By October 19, 2014Article

I know everyone hears a lot about Big Data and cloud, but what if I could convince you that the substance behind both movements of technological innovation is nearly identical? Perhaps it might help customers understand the evolutions of these platforms and how they can adopt them. 

The phrase “cloud computing” became most popular with the increased use of server virtualization. Enterprises had a very structured and progressive journey for adopting virtualization and cloud computing. The first phase was all about cost savings from server consolidation. Being a relatively unproven technology, the only way that pilot projects could get off the ground was if the project essentially funded itself through cost savings. 

Once C-level execs understood the cost savings of virtualization, adoption continued to grow but forked into two parallel phases. In one fork, companies used cloud technologies to eliminate operational expense and lead time needed to deliver infrastructure services faster to end users. Meanwhile, in the other fork, companies sought to fortify cloud technologies with security, compliance, availability, data protection and performance solutions so that they could operate mission-critical applications on virtualized cloud environments. 

This path from cost savings to the dual fork of more agile on-demand access and more fortified mission-critical environments is the undeniable journey of every significant enterprise technology platform. And now we are seeing it happen all over again with Big Data technologies. 

Let’s be real: one of the biggest drivers of the popularity of NoSQL and Hadoop platforms has been their low cost of operations. Companies, particularly those in a consumer Internet business that deal with very large quantities of simple data, could not use traditional RDBMS platforms to cost-effectively solve their data needs. So these new data management platforms emerged to provide more efficient mechanisms not only to solve new classes of problems but also to optimize classic problems like ETL processing. 

But while companies continue to optimize and right-size their data management portfolios with these new data platform technologies, we are also starting to see the progression beyond cost optimization happen in enterprises.  

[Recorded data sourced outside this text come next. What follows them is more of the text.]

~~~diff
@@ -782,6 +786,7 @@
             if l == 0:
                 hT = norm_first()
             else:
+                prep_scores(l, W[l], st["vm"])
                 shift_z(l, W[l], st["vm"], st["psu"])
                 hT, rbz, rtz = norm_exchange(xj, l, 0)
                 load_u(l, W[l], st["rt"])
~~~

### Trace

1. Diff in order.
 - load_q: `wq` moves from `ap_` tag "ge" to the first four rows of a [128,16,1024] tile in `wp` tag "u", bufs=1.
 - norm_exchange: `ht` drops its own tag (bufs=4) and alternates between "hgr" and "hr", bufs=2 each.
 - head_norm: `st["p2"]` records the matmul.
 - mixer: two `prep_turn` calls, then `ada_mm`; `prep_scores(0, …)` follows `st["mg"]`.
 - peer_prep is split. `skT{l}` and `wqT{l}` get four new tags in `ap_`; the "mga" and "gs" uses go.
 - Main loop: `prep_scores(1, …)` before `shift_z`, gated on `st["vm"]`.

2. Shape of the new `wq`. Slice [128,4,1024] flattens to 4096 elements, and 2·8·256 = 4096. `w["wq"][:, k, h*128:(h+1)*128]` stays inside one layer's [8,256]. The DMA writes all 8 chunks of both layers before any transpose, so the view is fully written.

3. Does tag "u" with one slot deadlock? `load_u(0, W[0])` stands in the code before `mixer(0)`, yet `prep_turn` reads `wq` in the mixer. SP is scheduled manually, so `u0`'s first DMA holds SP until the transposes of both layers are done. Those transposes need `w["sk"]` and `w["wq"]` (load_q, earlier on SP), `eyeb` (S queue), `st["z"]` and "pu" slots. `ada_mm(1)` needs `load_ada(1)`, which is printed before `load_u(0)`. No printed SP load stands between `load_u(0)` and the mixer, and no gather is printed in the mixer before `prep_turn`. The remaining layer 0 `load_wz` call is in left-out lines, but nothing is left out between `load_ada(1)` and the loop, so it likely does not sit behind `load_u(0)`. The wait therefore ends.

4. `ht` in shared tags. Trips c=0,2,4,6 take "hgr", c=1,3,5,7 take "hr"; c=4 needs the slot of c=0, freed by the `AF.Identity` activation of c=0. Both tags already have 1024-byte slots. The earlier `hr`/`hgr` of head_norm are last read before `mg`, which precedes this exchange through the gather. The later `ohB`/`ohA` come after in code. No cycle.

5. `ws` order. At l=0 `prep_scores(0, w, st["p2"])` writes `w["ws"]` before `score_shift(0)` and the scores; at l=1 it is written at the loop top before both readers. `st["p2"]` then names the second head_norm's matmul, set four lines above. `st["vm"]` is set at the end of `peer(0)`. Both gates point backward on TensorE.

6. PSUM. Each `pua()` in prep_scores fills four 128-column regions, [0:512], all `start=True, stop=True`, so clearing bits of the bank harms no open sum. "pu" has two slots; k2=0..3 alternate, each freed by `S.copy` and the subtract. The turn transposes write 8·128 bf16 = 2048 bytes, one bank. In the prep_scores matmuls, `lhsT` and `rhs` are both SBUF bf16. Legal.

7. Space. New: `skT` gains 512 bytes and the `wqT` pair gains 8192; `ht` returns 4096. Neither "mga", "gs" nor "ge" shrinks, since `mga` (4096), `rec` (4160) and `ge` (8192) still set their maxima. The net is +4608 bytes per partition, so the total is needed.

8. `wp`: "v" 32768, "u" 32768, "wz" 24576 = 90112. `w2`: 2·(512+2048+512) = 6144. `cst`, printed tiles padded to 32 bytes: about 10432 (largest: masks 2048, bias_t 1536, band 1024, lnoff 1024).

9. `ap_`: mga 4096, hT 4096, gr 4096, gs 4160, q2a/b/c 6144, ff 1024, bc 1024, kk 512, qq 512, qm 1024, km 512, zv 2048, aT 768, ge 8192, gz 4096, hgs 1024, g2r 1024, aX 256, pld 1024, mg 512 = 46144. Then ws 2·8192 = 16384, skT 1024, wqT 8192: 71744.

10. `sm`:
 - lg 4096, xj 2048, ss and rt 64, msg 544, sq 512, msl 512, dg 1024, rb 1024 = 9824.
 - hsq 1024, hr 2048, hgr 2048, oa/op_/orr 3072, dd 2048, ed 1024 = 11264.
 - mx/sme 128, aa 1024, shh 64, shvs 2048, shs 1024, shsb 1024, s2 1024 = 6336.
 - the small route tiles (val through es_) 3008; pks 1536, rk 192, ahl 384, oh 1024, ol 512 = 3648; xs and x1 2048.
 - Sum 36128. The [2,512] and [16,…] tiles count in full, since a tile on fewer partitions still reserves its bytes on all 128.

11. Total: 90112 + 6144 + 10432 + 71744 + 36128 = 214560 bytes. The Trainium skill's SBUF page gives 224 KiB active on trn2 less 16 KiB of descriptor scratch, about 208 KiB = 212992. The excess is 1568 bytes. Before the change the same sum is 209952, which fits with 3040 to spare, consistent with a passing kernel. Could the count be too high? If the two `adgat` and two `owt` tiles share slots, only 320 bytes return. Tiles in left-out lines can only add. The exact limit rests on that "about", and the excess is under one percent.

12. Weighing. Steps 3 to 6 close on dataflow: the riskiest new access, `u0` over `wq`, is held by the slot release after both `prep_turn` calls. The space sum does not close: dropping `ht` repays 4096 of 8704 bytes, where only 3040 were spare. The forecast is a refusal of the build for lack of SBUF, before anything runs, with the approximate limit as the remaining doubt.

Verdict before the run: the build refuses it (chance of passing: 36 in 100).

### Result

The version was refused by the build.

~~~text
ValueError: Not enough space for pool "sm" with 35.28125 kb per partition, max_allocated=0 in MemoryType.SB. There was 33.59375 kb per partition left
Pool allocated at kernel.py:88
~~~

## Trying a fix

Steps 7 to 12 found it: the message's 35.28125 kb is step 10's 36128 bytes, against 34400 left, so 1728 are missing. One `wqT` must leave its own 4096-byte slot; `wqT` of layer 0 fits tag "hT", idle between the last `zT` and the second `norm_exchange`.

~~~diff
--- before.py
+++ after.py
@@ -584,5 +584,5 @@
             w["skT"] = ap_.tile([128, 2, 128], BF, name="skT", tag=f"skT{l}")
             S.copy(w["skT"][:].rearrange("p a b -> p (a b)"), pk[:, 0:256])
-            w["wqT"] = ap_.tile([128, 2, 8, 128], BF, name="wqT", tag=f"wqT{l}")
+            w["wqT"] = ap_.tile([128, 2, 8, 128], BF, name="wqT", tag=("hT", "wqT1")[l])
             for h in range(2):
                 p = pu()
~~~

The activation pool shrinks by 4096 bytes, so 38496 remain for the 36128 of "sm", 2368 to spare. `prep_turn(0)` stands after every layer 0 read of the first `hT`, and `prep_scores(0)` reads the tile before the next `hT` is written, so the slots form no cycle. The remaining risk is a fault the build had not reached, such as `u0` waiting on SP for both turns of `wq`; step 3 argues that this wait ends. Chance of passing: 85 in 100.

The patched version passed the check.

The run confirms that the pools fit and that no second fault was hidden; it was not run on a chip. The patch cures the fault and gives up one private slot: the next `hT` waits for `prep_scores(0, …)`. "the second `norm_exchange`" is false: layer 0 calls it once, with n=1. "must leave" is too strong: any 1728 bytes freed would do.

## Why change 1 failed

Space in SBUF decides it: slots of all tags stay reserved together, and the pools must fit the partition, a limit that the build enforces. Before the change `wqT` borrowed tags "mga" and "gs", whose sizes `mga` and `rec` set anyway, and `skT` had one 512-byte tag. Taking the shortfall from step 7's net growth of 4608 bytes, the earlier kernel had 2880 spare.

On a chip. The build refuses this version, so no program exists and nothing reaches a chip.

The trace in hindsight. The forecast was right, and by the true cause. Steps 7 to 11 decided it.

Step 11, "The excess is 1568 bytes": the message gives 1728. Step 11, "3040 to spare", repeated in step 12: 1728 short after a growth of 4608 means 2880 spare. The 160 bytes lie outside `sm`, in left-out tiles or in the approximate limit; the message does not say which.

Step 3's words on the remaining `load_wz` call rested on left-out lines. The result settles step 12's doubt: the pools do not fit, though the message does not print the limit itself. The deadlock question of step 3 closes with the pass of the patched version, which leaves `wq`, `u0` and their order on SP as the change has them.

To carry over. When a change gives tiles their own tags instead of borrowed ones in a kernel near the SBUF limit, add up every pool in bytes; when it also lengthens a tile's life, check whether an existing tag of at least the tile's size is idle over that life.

In the same way that virtualization technologies set application developers free from the boundaries of physical infrastructure provisioning, Big Data technologies are setting data developers free from the boundaries of physical data modeling. Rather than spend weeks designing fixed schemas for datasets, the new trend is to leverage SQL-on-Hadoop, SQL-on-JSON, data discovery and data wrangling technologies to infer the structure of schemaless data on the fly. 

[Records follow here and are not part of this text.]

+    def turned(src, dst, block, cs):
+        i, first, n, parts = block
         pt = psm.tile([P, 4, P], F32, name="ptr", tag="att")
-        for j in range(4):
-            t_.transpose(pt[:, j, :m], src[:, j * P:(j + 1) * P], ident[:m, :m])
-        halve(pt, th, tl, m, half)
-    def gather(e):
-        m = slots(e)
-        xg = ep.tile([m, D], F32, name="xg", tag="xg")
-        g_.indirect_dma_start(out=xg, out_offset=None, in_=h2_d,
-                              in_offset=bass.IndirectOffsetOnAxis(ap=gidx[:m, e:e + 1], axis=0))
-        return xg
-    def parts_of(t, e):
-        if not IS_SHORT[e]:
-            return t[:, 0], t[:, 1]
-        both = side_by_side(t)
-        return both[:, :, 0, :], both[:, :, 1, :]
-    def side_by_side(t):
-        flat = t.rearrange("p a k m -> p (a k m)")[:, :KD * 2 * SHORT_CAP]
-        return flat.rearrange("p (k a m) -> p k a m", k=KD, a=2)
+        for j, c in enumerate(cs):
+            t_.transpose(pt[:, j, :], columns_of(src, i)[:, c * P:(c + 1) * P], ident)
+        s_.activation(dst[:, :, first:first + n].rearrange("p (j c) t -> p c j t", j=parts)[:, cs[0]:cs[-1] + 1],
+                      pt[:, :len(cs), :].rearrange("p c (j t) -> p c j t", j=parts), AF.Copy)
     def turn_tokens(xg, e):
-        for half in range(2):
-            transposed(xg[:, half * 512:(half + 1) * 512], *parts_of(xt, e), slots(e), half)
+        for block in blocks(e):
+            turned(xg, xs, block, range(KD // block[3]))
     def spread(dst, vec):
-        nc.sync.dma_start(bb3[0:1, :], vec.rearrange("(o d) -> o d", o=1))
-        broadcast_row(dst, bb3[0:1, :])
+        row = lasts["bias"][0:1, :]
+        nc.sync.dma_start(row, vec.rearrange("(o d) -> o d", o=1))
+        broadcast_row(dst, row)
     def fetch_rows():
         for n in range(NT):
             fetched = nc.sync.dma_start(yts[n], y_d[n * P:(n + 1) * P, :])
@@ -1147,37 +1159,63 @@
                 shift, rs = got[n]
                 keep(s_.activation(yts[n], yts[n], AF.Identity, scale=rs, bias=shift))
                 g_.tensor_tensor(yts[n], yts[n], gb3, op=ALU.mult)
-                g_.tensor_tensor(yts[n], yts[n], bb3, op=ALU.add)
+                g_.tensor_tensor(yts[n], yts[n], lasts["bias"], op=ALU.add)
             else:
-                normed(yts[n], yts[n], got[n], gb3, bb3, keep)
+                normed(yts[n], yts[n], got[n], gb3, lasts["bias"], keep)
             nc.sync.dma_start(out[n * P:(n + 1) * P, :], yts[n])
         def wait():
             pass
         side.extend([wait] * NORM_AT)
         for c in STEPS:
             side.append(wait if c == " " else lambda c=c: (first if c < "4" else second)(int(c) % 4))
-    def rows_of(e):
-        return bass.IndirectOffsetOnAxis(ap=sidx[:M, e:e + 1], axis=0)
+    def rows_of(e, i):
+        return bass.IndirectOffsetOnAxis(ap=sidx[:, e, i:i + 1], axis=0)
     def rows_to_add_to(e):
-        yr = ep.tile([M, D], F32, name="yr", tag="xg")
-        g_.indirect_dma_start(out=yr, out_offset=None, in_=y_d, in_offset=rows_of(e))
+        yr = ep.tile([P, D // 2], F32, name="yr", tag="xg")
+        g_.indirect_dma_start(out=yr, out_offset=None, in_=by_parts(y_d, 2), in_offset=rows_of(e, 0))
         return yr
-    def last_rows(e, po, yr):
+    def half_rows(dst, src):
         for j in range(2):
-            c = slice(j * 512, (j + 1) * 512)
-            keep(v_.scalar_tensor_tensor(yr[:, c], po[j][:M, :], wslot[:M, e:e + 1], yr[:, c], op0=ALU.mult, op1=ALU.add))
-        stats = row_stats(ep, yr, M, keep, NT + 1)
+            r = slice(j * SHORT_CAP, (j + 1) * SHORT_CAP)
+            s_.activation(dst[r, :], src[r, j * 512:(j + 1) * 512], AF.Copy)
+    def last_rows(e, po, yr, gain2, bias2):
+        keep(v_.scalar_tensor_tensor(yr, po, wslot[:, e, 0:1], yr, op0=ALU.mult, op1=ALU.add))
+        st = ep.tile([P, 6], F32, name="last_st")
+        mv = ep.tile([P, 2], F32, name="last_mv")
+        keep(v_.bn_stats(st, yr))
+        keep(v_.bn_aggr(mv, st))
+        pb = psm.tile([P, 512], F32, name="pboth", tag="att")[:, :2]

These technologies are perfect for data developers and data scientists who are just experimenting with analytical models in sandbox environments. The value of these exploration projects would go completely unrealized without the use of these emerging agile technologies. The rise of the data scientist role as a courageous explorer in new frontiers of informational opportunity has entirely been driven by the advance of these simple, flexible tools for exploring raw and often barely structured data. 

Enterprise IT teams should realize there is no going back — the same way that cloud computing permanently empowered the application developer to shorten time to market, Big Data will empower the data developer to shorten time to insight. 

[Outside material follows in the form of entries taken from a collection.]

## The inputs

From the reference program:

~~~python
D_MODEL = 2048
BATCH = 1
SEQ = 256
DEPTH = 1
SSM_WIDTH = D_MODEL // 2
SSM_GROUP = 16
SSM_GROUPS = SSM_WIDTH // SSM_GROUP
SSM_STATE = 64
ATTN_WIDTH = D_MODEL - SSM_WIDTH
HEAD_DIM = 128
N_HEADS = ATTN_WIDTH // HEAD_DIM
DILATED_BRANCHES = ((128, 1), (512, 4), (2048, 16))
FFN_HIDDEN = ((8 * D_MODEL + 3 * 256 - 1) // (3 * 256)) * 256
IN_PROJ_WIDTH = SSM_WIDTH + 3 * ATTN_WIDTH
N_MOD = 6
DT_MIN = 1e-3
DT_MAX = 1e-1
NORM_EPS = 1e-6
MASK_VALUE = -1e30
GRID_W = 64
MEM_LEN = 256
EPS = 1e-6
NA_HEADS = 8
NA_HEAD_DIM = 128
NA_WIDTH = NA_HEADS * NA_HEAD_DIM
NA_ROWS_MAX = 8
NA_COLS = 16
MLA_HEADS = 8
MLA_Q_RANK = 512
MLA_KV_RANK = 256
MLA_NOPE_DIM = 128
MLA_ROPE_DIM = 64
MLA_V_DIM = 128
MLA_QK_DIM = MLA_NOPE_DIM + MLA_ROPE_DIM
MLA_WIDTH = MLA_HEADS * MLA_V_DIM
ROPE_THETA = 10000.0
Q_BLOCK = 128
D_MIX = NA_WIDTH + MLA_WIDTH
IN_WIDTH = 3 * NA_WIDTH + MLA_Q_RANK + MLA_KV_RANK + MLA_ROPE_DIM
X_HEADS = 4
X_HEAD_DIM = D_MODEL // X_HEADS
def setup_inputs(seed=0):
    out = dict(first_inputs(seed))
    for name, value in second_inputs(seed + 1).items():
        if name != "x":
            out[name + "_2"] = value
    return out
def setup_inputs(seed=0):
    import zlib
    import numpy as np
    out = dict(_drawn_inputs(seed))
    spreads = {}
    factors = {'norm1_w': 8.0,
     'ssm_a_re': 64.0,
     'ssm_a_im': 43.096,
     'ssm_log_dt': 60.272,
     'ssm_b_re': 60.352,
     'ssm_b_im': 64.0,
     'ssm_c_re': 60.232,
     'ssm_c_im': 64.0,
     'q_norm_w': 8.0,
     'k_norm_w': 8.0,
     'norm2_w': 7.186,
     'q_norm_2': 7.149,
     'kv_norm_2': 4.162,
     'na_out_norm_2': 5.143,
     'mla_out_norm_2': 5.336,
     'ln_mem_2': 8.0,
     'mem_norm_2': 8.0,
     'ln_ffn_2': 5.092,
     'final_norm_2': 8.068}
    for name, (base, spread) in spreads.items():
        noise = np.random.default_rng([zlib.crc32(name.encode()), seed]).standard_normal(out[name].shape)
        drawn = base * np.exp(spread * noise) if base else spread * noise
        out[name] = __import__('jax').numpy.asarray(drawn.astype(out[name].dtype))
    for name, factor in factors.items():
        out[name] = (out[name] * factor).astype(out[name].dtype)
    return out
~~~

In a parallel track, just as with virtualization, we are also seeing the maturing of technologies that help NoSQL and Hadoop technologies address more mission-critical data workloads. These technologies include capabilities like data masking, data lineage, record linkage, authorization, in-memory processing, etc. 

It is simply not tenable that a chief security officer or chief compliance officer will permanently block the adoption of technologies that are irrefutably more efficient for the company. Data platforms will evolve to address enterprise needs, and leading customers in regulated industries like financial services and healthcare will multiply the size of markets for these emerging technologies by orders of magnitude. 

The key for any enterprise looking at these emerging technologies is to understand the journey of success. Enterprises start using Big Data technologies to deliver cost savings both for developing new data pipelines and from optimizing traditional ones. But once technological viability is proven, enterprises shouldn’t be caught by a false tradeoff between agility and service level assurance. 

The preproduction data scientists and data developers will go down the path of Big Data technologies that enable agility. The production data service providers will go down the path of Big Data technologies that assure service levels. Whatever phase your organization is in, Big Data technologies offer you a whole new level of internal benefit as well as the opportunity to become more competitive, responsive and personalized than ever before. 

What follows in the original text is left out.